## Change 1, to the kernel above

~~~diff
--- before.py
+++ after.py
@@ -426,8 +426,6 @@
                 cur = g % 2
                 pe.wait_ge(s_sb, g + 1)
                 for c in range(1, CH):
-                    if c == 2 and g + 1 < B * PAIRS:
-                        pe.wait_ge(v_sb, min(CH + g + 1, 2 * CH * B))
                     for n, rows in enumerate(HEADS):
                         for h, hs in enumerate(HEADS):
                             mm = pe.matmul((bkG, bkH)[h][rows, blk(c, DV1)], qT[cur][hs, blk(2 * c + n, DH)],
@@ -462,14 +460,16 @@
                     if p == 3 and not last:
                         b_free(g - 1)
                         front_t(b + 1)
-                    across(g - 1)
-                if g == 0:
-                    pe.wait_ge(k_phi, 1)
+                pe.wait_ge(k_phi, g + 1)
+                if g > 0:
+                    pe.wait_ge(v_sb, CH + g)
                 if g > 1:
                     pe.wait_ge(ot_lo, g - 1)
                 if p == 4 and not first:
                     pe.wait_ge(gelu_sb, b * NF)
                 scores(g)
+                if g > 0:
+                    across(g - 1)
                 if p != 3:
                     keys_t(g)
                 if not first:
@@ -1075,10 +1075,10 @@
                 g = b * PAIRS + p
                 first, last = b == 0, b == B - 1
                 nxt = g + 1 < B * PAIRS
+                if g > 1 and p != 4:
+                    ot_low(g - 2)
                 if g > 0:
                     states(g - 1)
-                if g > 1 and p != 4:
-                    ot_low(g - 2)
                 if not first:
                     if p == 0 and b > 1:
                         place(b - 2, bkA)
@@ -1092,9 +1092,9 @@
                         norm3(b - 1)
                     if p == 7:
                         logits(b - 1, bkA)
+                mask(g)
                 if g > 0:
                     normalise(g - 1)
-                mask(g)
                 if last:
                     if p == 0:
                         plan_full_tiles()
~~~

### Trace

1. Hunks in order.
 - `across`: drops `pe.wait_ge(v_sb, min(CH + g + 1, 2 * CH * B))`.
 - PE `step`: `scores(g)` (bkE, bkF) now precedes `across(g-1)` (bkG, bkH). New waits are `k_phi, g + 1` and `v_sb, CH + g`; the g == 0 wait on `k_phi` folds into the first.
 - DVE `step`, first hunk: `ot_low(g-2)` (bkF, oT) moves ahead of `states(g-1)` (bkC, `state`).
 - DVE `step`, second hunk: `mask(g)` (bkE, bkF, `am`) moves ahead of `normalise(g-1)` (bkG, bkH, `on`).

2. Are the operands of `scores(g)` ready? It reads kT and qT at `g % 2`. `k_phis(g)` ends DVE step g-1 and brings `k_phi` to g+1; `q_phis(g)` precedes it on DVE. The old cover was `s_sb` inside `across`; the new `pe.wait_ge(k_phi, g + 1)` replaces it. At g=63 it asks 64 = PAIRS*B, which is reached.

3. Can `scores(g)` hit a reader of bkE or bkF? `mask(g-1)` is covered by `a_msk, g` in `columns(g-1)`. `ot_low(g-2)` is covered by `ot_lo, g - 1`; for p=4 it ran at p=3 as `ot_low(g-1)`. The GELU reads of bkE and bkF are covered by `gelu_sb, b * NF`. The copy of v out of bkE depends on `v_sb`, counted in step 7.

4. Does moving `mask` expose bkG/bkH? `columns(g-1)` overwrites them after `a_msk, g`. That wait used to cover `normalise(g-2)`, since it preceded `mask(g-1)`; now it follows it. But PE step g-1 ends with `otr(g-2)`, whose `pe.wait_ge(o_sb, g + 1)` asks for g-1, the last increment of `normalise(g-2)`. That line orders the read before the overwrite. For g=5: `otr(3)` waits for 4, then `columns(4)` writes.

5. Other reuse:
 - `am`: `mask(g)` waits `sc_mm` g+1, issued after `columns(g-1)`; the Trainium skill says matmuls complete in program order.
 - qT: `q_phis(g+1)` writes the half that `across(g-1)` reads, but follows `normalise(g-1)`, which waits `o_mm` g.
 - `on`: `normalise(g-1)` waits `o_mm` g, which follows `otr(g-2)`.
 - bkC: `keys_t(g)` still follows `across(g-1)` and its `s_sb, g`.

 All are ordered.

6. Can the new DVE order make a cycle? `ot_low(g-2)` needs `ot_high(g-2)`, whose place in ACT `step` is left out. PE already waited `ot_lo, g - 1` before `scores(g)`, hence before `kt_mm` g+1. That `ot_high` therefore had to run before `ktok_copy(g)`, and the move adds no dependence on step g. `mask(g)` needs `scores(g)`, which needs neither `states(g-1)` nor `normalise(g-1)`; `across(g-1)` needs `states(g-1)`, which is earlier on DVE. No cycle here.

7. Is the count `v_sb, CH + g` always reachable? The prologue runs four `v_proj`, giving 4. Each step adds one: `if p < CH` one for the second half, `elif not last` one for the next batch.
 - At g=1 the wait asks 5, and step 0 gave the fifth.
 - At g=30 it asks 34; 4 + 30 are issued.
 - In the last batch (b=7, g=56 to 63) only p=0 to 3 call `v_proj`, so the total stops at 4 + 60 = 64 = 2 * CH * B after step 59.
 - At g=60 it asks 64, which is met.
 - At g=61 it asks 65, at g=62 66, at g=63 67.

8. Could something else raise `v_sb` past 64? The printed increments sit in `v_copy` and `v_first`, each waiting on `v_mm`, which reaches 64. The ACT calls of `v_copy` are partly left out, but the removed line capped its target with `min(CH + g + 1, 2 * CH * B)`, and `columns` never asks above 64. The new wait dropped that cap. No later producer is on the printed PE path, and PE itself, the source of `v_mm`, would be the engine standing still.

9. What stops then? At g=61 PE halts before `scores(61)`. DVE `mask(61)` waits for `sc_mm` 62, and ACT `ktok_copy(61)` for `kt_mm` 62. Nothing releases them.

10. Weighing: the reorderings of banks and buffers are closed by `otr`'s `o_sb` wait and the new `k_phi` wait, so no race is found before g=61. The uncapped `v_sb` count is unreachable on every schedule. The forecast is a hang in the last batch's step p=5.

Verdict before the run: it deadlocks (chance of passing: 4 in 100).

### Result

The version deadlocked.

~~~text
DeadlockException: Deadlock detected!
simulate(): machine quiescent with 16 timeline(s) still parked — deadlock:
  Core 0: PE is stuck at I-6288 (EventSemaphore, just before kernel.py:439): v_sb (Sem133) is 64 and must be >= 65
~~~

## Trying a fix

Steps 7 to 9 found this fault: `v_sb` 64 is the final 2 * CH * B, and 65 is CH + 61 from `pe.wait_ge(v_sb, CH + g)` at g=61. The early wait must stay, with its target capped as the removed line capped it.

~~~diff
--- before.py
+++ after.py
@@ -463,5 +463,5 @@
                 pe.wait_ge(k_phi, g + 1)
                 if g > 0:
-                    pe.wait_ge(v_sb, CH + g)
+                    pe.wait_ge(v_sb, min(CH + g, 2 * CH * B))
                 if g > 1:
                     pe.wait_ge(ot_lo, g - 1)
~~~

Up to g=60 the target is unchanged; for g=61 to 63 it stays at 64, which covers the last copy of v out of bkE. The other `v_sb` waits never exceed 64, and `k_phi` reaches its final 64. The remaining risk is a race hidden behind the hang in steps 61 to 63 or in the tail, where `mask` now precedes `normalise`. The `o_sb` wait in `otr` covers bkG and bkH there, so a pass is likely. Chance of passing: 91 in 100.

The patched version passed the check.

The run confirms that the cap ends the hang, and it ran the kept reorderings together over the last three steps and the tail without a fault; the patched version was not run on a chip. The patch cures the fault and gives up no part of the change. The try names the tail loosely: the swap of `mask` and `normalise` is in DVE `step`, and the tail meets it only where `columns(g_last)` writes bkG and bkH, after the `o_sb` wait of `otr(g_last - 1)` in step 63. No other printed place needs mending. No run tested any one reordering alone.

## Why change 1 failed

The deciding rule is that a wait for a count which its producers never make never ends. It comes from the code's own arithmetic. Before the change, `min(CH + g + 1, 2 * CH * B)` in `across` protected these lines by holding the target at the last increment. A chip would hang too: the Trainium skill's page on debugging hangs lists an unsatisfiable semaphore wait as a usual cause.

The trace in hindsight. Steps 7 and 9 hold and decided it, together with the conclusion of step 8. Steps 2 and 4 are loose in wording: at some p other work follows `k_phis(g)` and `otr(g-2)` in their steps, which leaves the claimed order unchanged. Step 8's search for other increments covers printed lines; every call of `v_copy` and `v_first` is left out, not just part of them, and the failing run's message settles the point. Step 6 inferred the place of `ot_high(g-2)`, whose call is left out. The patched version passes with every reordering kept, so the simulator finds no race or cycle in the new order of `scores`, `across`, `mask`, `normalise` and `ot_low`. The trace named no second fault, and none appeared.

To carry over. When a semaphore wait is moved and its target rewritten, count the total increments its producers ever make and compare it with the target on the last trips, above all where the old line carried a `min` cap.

Task objective: Only the lines from the one containing "1. Hunks in order." through the one containing "into the first." are to be retyped, both boundary lines included, with no other material.

Expected answer:
1. Hunks in order.
 - `across`: drops `pe.wait_ge(v_sb, min(CH + g + 1, 2 * CH * B))`.
 - PE `step`: `scores(g)` (bkE, bkF) now precedes `across(g-1)` (bkG, bkH). New waits are `k_phi, g + 1` and `v_sb, CH + g`; the g == 0 wait on `k_phi` folds into the first.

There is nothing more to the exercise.